Nous avons plus que jamais besoin d’accords internationaux, mais pas du CETA. Nous avons besoin d’accords qui améliorent nos normes. Pourquoi ne pas conclure un accord transatlantique pour circonscrire l’évasion fiscale ? À l’heure actuelle, les sociétés utilisent chaque échappatoire possible pour éviter de payer des impôts sur leurs profits. Dotons-nous d’un accord Canada-Union européenne pour réglementer les mouvements de capitaux, améliorer les droits des travailleurs et empêcher la privatisation de biens communs comme l’eau. 

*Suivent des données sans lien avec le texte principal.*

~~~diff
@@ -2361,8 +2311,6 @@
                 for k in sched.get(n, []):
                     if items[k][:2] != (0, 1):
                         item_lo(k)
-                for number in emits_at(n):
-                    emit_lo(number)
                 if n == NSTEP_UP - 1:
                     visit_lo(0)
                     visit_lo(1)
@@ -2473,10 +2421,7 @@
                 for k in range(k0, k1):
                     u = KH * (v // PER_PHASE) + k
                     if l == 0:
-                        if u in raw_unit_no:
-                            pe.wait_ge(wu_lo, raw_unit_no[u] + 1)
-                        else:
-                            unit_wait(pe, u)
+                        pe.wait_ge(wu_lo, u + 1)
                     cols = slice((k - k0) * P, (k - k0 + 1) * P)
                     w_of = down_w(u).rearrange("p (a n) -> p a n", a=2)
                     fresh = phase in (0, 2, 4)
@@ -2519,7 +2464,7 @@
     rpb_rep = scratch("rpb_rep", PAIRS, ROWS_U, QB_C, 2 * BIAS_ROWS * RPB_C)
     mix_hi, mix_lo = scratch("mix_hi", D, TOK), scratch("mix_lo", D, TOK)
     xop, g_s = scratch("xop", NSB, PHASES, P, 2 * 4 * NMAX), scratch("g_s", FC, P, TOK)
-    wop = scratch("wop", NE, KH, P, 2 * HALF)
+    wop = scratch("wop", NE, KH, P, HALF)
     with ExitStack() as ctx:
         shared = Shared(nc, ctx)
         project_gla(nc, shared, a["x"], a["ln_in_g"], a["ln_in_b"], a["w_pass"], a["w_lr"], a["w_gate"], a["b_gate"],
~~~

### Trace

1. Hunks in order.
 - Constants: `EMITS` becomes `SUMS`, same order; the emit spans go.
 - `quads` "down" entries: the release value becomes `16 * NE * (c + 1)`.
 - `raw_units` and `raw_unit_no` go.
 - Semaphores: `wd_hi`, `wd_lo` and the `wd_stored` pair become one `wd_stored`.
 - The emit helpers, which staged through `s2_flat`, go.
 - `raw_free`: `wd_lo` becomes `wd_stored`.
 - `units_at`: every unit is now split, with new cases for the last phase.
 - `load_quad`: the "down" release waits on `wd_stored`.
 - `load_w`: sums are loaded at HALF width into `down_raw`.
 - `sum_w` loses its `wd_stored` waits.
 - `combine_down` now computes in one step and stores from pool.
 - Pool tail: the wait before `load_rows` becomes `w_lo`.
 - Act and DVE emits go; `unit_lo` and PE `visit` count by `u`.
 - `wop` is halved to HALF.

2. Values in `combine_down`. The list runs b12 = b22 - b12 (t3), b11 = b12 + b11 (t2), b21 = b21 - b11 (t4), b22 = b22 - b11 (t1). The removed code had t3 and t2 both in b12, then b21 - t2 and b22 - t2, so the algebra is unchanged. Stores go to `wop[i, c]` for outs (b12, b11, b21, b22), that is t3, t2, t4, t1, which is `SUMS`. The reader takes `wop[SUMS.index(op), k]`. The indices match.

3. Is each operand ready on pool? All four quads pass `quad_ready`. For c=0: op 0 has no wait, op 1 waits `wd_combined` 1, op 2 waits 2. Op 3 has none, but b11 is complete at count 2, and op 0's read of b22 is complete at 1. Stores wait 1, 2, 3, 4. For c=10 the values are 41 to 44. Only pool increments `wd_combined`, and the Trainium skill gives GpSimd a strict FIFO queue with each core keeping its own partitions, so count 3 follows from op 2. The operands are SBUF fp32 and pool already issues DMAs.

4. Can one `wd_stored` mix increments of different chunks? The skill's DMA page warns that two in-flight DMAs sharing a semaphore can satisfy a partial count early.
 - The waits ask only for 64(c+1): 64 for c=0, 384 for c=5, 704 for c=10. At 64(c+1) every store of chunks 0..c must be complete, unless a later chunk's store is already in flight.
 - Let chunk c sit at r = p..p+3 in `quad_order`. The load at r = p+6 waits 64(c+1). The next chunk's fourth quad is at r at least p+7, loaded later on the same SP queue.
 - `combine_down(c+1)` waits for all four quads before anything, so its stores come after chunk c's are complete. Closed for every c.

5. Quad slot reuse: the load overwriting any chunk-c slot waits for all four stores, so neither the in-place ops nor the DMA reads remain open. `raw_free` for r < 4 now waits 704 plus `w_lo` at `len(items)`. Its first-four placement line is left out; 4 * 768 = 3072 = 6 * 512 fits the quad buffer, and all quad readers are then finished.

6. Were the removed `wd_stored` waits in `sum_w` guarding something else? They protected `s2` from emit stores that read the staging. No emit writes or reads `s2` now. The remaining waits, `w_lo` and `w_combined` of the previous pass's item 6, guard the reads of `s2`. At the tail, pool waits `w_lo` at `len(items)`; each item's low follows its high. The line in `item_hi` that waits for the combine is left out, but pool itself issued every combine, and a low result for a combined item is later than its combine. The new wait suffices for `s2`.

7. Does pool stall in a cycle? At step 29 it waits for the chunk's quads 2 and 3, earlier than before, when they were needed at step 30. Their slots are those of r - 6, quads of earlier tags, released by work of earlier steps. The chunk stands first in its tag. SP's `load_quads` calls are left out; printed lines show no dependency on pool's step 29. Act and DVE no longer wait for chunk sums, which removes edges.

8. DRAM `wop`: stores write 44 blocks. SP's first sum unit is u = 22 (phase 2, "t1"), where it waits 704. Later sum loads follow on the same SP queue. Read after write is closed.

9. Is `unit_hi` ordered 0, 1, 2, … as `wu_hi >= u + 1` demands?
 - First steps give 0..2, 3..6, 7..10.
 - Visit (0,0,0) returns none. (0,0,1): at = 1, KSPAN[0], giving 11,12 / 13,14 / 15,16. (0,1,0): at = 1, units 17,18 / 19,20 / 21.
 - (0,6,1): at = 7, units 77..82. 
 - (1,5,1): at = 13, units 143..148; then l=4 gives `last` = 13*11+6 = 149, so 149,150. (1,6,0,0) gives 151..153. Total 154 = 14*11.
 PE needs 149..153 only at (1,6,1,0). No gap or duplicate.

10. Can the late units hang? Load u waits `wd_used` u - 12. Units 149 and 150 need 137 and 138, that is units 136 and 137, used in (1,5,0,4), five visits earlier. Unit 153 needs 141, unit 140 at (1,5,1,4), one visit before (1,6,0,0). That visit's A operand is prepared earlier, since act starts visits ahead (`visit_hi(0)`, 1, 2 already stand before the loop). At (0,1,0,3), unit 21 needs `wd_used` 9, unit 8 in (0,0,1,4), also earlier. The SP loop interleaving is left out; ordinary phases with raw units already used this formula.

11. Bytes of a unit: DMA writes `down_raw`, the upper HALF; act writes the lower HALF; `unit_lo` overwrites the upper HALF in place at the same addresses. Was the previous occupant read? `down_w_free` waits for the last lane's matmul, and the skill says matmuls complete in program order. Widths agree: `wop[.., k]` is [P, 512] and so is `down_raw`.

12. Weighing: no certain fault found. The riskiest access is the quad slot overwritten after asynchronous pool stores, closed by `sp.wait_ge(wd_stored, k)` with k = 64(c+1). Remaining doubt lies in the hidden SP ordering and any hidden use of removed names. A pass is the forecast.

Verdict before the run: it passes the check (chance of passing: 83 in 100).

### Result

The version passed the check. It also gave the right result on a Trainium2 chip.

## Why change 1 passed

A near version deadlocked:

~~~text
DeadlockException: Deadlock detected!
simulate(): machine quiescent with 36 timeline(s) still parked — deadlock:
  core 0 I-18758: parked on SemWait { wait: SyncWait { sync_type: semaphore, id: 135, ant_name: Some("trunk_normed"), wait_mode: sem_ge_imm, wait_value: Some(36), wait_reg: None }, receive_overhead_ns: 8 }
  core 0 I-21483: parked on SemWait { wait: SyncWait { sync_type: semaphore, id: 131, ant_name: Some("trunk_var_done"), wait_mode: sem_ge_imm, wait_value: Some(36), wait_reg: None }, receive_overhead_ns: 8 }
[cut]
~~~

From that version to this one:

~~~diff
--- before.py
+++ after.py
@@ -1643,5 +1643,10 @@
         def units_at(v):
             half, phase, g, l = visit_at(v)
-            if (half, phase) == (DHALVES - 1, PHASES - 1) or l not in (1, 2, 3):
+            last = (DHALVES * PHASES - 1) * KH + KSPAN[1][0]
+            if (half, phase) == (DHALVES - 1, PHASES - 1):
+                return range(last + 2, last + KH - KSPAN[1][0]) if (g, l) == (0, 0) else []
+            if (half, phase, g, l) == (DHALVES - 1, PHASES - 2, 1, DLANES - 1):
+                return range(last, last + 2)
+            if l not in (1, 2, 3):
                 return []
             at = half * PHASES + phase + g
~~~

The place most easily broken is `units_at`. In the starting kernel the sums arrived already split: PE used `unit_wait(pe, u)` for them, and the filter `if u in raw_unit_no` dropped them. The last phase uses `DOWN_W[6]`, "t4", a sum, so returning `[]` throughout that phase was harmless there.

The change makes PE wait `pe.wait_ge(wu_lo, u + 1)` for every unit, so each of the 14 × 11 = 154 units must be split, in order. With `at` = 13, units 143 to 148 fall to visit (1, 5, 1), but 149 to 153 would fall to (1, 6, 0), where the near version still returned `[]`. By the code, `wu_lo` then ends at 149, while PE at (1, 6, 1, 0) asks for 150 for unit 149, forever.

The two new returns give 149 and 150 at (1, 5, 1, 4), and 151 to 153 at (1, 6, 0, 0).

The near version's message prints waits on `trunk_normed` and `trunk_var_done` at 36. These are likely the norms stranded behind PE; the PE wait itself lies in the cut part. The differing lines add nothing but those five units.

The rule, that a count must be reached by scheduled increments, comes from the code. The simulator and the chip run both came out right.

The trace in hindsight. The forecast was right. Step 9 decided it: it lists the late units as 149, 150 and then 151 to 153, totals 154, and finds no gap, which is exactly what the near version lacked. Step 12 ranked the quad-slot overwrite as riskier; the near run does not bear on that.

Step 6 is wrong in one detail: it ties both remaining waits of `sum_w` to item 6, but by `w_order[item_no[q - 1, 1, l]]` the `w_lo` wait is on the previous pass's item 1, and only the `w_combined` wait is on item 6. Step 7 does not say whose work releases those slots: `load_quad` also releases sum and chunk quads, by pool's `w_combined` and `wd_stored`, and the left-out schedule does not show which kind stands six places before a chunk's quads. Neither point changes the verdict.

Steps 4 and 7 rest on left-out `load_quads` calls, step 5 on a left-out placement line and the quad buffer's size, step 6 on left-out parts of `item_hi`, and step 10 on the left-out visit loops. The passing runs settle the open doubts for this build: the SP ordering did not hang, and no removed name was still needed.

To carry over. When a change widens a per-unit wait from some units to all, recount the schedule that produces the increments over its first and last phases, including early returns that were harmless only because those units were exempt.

La forme actuelle de mondialisation économique caractérisée et protégée par des accords favorables aux entreprises comme le CETA est profondément erronée. Les gagnants sont trop peu nombreux ; les dommages infligés au monde naturel sont beaucoup trop vastes. 

Nous devons rejeter le CETA. Nous devons aller encore plus loin et repenser un système économique constamment au service du un pour cent. Le moment est venu d’inscrire les principes de coopération et de communauté au cœur d’une vision de développement social juste, équitable et durable.

S’il n’y a jamais eu, dans notre histoire, un moment où l’on doit faire preuve de courage et de vision pour un système de production alimentaire, de production d’énergie et d’échanges commerciaux transnationaux, c’est bien maintenant. Tout dépend en grande partie de ce que nous ferons maintenant.